AstraZeneca (NASDAQ:AZN) today announced positive high-level results from its pivotal Phase III MIRANDA trial, evaluating tozorakimab as a maintenance treatment for patients with chronic obstructive pulmonary disease (COPD).
The study met its primary endpoint, demonstrating a statistically significant and clinically meaningful reduction in the annualized rate of moderate-to-severe COPD exacerbations compared to placebo.
The trial’s results are particularly notable for their broad applicability.
The reduction in exacerbations was observed in the primary population of former smokers as well as the overall population, which included current smokers.
Furthermore, the clinical benefit remained consistent across all blood eosinophil counts and all stages of lung function severity, suggesting tozorakimab could address a wide range of COPD presentations.
Tozorakimab is a potential first-in-class monoclonal antibody that targets interleukin-33 (IL-33).
Unlike other candidates, it uniquely inhibits the signaling of both the reduced and oxidized forms of IL-33.
This dual action allows the therapy to address two critical drivers of the disease: it reduces chronic inflammation and disrupts the cycle of mucus dysfunction that leads to disease worsening.
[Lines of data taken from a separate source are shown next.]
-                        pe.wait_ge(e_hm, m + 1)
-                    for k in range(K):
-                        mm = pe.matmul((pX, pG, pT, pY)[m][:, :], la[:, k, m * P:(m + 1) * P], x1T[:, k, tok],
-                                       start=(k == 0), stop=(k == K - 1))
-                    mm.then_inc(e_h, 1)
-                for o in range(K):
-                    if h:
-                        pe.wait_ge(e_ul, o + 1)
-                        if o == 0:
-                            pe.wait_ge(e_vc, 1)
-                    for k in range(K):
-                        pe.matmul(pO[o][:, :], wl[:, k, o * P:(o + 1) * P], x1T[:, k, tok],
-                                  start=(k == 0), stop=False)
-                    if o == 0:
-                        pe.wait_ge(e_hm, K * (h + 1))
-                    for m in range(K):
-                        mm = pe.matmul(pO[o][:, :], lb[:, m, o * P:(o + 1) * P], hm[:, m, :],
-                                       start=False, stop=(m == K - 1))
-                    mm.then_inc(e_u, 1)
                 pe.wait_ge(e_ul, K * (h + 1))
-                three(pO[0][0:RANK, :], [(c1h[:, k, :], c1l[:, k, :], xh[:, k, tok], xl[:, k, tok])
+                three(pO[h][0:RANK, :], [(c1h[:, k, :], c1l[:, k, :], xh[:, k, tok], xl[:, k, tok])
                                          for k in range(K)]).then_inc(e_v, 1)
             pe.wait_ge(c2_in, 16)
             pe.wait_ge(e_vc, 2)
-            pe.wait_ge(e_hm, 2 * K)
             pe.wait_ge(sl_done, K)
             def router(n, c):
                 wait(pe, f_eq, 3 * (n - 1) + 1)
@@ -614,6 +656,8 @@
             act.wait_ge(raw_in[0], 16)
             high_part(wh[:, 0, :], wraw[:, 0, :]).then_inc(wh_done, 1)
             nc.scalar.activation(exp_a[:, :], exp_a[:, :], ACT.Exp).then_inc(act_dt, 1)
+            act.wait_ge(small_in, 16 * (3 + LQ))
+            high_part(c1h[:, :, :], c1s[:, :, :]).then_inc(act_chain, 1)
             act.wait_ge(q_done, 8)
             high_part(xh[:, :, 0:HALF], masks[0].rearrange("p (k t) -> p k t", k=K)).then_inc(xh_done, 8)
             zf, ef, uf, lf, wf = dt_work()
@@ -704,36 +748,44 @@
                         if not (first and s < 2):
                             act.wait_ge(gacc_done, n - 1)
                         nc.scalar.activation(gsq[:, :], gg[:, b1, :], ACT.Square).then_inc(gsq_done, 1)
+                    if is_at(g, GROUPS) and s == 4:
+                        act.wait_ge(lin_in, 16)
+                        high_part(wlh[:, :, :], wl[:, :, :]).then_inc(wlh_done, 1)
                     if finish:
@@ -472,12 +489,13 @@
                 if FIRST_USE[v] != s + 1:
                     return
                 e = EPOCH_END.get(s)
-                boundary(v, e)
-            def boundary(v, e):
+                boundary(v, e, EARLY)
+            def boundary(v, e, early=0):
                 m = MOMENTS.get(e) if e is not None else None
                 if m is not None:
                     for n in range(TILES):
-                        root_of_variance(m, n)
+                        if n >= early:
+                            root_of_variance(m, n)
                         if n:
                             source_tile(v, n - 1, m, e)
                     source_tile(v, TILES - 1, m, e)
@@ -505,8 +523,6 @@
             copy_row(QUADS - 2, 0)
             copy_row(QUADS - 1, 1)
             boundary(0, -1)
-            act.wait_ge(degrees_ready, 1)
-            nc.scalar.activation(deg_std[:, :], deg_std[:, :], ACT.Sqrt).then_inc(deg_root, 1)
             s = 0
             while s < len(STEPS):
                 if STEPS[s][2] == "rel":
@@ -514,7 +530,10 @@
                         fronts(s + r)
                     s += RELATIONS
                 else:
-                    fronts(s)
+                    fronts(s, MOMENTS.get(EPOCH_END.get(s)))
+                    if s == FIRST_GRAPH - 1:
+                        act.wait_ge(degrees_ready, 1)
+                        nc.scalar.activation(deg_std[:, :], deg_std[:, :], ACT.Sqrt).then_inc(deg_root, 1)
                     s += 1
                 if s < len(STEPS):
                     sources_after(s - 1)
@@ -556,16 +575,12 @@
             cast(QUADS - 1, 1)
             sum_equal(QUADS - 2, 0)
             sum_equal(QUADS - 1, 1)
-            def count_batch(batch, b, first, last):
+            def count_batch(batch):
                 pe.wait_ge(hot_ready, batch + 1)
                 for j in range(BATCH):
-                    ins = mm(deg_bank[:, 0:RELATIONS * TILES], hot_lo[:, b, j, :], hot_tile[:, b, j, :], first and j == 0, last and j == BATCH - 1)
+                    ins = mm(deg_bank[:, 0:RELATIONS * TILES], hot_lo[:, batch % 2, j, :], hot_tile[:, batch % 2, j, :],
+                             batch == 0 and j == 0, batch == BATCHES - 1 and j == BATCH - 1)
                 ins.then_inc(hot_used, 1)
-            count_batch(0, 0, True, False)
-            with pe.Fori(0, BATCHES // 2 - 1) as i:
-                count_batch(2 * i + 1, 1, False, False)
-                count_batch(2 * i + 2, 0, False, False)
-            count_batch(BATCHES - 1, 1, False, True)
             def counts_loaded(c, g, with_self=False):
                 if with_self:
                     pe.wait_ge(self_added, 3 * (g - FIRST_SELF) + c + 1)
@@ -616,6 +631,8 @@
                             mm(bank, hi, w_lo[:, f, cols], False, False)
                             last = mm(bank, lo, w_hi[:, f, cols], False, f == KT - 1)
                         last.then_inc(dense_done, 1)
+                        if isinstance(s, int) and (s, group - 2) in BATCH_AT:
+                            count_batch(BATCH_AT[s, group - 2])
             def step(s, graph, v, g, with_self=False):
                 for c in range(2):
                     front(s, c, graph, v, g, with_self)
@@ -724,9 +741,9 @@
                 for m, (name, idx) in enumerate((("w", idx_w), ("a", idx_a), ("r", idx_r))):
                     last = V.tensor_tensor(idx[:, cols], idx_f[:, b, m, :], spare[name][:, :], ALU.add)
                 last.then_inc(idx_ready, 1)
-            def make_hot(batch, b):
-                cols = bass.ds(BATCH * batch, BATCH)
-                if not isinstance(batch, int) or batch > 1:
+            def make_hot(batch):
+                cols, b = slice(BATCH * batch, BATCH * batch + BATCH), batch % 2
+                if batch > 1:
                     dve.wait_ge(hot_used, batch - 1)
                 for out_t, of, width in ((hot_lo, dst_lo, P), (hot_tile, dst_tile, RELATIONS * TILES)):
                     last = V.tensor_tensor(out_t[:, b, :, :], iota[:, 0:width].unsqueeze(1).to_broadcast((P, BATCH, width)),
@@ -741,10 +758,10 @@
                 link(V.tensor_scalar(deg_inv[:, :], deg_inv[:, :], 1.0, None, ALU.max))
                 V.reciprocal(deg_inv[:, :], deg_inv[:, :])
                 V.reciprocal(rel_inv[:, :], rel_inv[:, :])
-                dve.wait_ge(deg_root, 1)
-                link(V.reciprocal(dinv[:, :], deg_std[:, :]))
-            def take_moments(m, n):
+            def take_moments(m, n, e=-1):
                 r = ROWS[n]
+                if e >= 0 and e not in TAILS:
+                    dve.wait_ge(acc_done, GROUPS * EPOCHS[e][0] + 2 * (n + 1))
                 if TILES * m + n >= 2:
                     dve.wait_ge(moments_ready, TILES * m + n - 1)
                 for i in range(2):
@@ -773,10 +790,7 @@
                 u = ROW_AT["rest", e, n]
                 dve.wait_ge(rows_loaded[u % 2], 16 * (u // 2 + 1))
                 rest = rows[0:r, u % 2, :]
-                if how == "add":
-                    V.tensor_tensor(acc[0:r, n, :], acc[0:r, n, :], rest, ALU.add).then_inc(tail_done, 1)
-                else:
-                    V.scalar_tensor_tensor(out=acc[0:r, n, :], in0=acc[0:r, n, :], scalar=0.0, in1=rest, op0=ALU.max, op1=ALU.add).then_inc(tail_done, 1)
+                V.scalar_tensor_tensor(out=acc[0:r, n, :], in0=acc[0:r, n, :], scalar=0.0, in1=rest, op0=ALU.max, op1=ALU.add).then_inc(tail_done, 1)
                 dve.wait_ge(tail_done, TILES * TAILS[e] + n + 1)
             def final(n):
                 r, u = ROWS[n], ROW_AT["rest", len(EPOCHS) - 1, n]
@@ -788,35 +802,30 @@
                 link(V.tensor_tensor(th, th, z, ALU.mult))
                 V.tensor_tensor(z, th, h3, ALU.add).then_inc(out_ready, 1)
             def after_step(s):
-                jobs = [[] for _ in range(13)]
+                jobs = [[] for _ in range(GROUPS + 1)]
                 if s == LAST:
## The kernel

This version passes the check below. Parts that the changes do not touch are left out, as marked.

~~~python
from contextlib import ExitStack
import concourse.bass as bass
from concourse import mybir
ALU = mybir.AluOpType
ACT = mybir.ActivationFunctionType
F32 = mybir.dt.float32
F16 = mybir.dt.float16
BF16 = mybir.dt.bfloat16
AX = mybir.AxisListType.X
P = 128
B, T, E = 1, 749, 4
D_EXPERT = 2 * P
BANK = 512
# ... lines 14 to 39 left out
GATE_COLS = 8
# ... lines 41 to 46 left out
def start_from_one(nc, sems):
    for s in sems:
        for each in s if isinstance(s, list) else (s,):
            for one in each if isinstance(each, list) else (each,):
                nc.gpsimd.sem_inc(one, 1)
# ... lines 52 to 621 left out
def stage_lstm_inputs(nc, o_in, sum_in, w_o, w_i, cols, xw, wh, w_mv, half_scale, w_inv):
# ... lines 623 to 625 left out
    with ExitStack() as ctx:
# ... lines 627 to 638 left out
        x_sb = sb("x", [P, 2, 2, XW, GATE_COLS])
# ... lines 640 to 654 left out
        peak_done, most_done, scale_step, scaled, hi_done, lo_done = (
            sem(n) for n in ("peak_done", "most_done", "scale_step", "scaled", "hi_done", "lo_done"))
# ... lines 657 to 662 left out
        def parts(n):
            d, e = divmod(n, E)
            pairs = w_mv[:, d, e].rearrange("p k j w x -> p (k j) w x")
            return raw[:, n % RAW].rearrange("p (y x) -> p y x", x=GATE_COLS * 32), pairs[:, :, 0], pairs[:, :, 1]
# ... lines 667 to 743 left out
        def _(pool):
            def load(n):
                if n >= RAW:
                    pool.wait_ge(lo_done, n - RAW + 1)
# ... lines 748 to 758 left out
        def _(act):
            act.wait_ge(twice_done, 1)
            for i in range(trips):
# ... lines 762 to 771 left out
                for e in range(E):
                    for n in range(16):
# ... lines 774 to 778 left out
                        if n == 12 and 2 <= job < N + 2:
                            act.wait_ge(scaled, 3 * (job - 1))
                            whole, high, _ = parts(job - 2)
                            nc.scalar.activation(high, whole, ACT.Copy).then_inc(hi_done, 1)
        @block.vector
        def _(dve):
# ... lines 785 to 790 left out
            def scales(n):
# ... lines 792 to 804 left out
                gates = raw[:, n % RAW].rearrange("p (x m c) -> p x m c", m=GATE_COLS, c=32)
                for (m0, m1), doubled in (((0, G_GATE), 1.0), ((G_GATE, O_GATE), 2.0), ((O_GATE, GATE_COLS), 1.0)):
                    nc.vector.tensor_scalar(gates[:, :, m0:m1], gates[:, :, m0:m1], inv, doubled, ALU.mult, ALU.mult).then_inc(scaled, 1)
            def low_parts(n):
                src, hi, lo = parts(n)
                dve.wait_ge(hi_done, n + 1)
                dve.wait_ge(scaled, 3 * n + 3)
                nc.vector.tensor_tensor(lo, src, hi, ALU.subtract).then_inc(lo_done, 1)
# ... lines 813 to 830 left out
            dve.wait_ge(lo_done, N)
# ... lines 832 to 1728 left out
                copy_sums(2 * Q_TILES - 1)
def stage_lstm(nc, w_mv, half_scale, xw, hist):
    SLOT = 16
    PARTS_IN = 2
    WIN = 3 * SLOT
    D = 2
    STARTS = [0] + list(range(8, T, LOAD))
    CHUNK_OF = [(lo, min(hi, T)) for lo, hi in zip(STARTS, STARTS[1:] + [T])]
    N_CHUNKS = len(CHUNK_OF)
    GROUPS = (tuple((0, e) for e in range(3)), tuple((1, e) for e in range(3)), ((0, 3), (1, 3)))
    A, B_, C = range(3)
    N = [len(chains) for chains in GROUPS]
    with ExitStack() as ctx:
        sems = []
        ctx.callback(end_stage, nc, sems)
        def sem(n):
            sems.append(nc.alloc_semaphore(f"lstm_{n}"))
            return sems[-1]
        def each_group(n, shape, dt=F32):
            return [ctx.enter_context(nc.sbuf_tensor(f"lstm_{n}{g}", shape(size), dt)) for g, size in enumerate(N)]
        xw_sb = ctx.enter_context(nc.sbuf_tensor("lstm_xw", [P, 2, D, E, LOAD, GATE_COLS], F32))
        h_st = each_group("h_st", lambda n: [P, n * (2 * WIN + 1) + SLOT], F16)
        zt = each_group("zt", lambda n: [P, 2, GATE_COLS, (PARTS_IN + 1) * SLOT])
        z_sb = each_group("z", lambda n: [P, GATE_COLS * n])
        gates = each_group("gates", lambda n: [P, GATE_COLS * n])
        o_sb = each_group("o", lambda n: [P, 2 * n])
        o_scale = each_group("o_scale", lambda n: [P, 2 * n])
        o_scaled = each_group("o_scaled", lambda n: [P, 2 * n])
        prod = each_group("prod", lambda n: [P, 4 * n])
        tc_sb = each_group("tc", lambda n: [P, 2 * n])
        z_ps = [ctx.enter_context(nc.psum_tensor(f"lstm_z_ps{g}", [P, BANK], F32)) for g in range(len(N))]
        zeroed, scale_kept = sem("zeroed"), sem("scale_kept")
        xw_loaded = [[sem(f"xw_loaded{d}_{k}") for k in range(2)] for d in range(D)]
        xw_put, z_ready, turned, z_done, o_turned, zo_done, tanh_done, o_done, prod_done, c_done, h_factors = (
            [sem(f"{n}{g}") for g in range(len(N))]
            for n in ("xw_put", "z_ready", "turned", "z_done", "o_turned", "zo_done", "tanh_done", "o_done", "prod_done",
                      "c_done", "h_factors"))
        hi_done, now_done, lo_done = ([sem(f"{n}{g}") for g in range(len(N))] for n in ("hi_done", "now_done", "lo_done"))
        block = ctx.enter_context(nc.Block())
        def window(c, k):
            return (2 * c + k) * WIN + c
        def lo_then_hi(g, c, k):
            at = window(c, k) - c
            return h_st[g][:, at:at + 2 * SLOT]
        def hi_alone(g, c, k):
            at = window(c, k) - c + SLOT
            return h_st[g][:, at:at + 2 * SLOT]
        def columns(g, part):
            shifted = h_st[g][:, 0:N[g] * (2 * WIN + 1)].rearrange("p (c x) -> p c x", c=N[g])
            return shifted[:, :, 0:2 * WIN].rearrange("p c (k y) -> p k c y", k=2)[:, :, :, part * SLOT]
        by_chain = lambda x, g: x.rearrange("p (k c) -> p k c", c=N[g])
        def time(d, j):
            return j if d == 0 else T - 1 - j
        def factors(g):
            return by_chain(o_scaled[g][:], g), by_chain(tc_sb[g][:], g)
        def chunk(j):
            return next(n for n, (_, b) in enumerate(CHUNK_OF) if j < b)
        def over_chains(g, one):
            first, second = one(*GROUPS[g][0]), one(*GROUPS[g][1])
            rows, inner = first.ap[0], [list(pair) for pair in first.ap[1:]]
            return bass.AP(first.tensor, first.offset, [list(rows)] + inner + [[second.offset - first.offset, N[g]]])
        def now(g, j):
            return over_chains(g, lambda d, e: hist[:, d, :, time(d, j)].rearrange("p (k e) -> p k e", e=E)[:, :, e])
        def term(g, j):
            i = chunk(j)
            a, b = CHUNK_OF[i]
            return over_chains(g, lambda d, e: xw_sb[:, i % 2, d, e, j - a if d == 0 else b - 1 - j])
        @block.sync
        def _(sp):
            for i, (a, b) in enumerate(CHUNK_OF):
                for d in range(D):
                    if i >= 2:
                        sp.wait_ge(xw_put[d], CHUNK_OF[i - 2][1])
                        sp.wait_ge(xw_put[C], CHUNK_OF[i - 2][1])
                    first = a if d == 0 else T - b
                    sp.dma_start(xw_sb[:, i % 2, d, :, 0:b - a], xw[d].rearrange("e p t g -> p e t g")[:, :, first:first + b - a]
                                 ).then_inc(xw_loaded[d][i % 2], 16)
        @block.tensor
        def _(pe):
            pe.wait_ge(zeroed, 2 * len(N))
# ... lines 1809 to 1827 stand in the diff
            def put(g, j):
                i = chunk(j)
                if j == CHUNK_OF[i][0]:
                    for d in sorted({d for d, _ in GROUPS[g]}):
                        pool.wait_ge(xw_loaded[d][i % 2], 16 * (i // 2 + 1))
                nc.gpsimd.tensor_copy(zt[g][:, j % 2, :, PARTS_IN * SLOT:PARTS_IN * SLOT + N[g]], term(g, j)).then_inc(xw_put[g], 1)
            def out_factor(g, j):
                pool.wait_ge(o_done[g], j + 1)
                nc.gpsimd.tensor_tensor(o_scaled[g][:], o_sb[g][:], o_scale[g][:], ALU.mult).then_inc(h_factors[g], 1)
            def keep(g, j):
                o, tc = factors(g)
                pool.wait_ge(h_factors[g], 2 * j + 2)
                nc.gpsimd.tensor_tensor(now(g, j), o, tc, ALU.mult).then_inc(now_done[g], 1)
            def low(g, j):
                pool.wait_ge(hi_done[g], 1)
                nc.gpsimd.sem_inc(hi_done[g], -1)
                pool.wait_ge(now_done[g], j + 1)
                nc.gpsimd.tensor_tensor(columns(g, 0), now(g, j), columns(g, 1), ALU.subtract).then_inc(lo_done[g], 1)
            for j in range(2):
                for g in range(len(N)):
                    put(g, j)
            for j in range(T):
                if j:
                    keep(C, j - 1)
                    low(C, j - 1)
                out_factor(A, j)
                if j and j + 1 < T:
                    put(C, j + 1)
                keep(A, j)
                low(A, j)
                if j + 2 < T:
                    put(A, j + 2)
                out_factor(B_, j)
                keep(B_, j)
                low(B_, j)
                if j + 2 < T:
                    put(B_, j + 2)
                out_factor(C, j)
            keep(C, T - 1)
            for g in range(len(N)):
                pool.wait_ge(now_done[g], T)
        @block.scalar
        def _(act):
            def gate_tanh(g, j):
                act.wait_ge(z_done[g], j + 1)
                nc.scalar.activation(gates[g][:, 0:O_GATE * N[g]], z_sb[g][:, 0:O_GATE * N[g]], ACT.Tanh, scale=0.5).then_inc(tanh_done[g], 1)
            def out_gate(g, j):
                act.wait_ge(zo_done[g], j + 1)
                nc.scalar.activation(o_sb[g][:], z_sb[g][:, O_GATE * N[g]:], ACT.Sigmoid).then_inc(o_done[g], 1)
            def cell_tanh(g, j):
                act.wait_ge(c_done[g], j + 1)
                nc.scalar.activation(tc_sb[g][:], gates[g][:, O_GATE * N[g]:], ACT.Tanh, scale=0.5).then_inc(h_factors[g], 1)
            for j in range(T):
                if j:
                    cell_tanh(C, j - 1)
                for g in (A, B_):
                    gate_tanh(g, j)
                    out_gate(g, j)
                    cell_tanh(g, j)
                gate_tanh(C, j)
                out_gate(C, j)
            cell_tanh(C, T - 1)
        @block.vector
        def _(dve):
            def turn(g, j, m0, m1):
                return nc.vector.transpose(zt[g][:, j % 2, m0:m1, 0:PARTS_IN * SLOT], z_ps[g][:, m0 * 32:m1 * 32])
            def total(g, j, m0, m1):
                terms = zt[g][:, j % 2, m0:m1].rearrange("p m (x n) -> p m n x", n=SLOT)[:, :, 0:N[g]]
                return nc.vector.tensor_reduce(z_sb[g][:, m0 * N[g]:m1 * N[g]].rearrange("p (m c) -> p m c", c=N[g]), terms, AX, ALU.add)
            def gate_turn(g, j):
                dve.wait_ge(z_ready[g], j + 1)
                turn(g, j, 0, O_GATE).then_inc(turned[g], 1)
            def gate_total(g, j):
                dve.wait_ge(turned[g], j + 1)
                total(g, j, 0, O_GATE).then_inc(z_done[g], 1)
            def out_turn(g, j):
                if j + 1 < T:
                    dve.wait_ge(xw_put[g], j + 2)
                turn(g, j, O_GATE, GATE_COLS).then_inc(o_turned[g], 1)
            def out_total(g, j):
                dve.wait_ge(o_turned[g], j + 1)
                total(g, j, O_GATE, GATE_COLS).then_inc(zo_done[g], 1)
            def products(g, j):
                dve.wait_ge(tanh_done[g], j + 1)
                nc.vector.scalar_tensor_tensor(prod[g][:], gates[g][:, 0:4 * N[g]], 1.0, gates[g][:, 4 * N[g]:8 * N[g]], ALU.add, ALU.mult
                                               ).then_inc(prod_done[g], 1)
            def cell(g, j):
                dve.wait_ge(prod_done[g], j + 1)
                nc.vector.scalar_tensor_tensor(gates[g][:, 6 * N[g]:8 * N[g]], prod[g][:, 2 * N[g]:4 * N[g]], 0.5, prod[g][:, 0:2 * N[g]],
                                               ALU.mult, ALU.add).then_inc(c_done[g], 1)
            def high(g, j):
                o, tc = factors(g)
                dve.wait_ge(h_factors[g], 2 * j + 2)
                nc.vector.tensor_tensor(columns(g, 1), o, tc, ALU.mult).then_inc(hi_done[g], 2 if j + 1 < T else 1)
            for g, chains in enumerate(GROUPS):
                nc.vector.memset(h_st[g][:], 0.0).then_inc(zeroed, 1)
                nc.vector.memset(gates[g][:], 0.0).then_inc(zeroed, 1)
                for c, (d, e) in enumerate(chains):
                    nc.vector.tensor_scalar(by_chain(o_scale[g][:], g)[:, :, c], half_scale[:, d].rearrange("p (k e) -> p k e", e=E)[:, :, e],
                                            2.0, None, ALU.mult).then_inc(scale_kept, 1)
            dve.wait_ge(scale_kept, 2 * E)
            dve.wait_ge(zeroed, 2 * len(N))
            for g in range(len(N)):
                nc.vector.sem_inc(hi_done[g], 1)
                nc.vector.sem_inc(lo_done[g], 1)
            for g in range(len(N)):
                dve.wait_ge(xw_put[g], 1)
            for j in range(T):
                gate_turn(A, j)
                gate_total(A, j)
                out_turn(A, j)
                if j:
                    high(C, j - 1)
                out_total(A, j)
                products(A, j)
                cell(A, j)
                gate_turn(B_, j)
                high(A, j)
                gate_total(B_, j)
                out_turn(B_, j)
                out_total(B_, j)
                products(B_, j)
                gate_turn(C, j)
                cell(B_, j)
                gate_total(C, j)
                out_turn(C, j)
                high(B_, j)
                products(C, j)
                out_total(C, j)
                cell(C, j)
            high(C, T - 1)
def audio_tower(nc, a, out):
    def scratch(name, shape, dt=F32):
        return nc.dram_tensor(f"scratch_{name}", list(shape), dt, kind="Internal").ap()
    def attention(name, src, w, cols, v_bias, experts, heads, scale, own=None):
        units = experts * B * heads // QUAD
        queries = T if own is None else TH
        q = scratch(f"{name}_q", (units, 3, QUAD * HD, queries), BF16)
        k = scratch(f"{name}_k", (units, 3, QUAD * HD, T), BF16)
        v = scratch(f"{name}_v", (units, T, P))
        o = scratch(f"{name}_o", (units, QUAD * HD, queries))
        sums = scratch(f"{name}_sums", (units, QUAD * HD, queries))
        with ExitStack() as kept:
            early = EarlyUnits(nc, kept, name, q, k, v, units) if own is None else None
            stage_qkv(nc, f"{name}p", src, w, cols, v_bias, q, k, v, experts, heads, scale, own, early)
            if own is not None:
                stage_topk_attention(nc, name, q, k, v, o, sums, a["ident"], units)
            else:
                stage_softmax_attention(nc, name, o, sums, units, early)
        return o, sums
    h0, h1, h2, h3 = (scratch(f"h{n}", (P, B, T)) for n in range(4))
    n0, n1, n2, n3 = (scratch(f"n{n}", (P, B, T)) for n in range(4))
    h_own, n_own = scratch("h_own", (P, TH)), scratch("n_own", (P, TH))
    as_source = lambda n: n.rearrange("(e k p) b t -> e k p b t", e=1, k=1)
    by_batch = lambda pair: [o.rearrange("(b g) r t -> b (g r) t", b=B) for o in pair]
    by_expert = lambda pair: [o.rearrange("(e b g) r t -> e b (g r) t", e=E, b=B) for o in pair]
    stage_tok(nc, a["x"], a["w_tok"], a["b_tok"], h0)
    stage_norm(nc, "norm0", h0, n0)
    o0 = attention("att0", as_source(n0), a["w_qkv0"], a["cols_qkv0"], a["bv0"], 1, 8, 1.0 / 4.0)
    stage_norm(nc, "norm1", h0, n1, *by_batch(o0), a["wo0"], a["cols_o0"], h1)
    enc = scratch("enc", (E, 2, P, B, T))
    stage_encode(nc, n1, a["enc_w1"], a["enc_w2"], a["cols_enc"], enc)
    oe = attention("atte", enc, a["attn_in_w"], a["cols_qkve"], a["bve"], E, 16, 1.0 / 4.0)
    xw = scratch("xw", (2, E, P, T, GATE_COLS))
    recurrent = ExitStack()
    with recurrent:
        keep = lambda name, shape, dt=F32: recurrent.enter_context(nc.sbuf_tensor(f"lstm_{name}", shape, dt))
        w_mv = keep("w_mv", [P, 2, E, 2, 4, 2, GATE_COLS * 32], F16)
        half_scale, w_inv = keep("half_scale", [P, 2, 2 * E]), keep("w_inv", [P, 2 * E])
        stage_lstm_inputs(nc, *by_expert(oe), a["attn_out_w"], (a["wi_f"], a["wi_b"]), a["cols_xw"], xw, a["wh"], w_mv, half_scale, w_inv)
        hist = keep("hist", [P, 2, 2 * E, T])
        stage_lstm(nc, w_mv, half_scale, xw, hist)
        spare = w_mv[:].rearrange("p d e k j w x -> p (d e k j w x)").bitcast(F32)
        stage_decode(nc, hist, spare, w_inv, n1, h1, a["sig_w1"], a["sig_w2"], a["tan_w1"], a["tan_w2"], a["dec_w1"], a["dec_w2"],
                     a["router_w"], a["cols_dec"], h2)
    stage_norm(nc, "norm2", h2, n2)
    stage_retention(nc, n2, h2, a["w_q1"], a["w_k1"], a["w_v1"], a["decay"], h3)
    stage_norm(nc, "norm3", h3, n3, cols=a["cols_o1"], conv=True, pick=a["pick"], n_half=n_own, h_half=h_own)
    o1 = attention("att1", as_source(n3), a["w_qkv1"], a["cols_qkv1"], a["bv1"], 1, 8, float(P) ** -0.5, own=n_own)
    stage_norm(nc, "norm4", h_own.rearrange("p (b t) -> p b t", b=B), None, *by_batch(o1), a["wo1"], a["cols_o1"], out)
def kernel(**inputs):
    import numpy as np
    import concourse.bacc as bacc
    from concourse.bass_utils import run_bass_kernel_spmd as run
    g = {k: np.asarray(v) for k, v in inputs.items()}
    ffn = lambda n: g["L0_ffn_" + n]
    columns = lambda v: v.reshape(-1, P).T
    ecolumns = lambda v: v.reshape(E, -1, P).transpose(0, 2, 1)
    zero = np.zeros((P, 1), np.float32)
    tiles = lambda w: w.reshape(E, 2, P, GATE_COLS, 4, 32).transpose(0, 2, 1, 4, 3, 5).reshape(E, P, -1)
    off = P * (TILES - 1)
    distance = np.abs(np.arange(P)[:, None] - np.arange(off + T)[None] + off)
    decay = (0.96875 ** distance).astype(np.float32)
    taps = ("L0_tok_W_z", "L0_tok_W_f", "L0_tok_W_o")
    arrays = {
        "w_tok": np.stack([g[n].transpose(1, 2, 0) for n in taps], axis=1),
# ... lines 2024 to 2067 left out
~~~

In the MIRANDA trial, patients received a 300mg dose of tozorakimab or a placebo via injection once every two weeks, on top of their existing inhaled standard of care.
These findings follow the positive March 2026 announcements for the OBERON and TITANIA trials, which evaluated tozorakimab at a four-week dosing interval.
Currently, nearly 400 million people live with COPD globally.
Despite existing therapies, over 50% of patients continue to experience exacerbations that can lead to hospitalization and increased mortality.
Dr. Frank Sciurba, Chief Investigator of the LUNA program, noted that these results provide a promising new option for a patient population that "urgently needs new treatment options."
Meanwhile, tozorakimab was generally well tolerated in the MIRANDA study, maintaining a favorable safety profile consistent with prior clinical evaluations.
Beyond COPD, AstraZeneca is also investigating the antibody in a Phase III trial for severe viral lower respiratory tract disease and a Phase II trial in asthma.